Problem :: Take the line that has "Verdict before the" in it and every line after it to the end of the entries, and reproduce them exactly.

Supplied data ::
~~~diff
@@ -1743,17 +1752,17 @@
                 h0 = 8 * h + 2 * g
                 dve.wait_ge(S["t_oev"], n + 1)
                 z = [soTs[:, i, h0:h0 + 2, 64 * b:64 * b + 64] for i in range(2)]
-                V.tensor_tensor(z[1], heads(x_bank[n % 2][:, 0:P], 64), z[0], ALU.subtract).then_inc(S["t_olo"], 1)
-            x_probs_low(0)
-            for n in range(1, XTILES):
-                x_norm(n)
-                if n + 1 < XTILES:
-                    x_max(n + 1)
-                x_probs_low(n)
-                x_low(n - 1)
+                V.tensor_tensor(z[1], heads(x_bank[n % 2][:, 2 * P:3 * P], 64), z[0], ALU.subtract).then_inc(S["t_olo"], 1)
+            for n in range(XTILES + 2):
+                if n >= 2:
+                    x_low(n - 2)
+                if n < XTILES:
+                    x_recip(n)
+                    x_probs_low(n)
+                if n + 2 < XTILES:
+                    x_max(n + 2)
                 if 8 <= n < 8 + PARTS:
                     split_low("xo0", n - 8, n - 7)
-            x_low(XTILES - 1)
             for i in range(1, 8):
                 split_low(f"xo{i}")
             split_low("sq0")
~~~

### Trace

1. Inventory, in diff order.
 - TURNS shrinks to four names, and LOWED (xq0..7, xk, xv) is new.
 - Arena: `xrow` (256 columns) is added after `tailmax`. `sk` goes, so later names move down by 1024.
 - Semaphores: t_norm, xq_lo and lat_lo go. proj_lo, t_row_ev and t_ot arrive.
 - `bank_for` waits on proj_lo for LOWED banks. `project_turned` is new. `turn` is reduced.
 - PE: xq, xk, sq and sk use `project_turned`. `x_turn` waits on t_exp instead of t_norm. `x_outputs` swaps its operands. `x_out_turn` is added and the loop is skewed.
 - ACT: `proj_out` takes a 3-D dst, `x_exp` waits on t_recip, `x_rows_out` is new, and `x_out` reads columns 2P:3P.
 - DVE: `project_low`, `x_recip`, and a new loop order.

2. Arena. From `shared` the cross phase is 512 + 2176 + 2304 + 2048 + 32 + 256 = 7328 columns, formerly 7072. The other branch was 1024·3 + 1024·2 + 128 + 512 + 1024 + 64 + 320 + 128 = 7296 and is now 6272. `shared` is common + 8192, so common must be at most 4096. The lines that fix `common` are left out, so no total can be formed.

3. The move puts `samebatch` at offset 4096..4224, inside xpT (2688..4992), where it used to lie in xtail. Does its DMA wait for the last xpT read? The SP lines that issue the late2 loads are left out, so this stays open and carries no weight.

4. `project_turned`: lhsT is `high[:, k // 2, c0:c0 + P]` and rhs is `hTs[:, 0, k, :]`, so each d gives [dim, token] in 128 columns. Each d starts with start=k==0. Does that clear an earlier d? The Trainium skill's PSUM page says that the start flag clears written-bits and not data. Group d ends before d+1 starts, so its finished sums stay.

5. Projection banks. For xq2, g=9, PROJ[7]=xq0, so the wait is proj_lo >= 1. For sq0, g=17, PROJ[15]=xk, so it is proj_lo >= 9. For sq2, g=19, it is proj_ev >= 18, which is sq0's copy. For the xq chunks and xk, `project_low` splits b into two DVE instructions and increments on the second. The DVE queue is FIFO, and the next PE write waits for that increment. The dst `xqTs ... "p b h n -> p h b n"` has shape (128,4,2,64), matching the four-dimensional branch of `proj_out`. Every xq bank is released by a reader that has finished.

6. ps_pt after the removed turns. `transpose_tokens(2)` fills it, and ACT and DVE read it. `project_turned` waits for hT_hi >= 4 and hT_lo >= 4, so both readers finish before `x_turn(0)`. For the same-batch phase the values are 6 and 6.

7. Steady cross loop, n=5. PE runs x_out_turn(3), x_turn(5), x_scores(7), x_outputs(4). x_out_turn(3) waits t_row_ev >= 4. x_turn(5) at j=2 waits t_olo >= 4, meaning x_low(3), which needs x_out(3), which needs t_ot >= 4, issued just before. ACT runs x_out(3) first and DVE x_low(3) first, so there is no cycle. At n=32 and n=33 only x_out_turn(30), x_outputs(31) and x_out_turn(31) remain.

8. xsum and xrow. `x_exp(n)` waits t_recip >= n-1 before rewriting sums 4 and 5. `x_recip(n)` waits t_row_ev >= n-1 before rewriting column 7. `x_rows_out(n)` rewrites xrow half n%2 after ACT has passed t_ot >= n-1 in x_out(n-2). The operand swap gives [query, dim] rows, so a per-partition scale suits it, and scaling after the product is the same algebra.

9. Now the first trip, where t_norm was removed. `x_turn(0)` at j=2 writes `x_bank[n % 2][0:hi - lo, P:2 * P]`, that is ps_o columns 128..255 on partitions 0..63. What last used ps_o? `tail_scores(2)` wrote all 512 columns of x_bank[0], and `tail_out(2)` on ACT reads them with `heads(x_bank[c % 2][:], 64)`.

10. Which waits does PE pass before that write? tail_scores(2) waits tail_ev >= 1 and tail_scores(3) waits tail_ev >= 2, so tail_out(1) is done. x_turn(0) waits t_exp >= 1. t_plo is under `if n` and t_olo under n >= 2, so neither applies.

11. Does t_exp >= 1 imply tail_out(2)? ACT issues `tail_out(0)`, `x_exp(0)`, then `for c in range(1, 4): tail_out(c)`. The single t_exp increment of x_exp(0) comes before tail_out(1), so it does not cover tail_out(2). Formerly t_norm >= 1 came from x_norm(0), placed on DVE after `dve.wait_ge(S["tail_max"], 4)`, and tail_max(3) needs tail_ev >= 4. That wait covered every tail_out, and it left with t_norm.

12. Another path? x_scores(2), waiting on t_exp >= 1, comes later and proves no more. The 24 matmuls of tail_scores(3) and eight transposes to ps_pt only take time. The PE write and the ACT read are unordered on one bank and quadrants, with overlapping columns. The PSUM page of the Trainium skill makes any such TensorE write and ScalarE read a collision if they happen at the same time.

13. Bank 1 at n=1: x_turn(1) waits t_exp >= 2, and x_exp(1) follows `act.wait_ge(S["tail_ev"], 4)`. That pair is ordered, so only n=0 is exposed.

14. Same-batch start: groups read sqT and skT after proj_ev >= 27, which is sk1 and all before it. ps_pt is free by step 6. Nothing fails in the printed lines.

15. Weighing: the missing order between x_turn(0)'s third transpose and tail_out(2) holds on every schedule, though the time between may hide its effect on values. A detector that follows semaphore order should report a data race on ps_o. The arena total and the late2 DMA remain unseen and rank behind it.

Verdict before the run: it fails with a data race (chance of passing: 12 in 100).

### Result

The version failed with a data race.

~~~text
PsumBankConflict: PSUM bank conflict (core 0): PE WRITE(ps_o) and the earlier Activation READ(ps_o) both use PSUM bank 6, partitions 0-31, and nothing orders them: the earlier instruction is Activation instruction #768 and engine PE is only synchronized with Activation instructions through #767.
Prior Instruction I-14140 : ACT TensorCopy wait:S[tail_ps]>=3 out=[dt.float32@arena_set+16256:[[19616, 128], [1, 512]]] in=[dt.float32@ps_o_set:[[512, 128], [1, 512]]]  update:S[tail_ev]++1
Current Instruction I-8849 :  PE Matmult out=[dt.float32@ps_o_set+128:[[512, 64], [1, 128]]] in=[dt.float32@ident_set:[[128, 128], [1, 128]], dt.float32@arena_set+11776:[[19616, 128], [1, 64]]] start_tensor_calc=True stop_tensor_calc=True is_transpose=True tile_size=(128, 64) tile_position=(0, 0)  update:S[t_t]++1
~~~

Exercise result ::
Verdict before the run: it fails with a data race (chance of passing: 12 in 100).

### Result

The version failed with a data race.

~~~text
PsumBankConflict: PSUM bank conflict (core 0): PE WRITE(ps_o) and the earlier Activation READ(ps_o) both use PSUM bank 6, partitions 0-31, and nothing orders them: the earlier instruction is Activation instruction #768 and engine PE is only synchronized with Activation instructions through #767.
Prior Instruction I-14140 : ACT TensorCopy wait:S[tail_ps]>=3 out=[dt.float32@arena_set+16256:[[19616, 128], [1, 512]]] in=[dt.float32@ps_o_set:[[512, 128], [1, 512]]]  update:S[tail_ev]++1
Current Instruction I-8849 :  PE Matmult out=[dt.float32@ps_o_set+128:[[512, 64], [1, 128]]] in=[dt.float32@ident_set:[[128, 128], [1, 128]], dt.float32@arena_set+11776:[[19616, 128], [1, 64]]] start_tensor_calc=True stop_tensor_calc=True is_transpose=True tile_size=(128, 64) tile_position=(0, 0)  update:S[t_t]++1
~~~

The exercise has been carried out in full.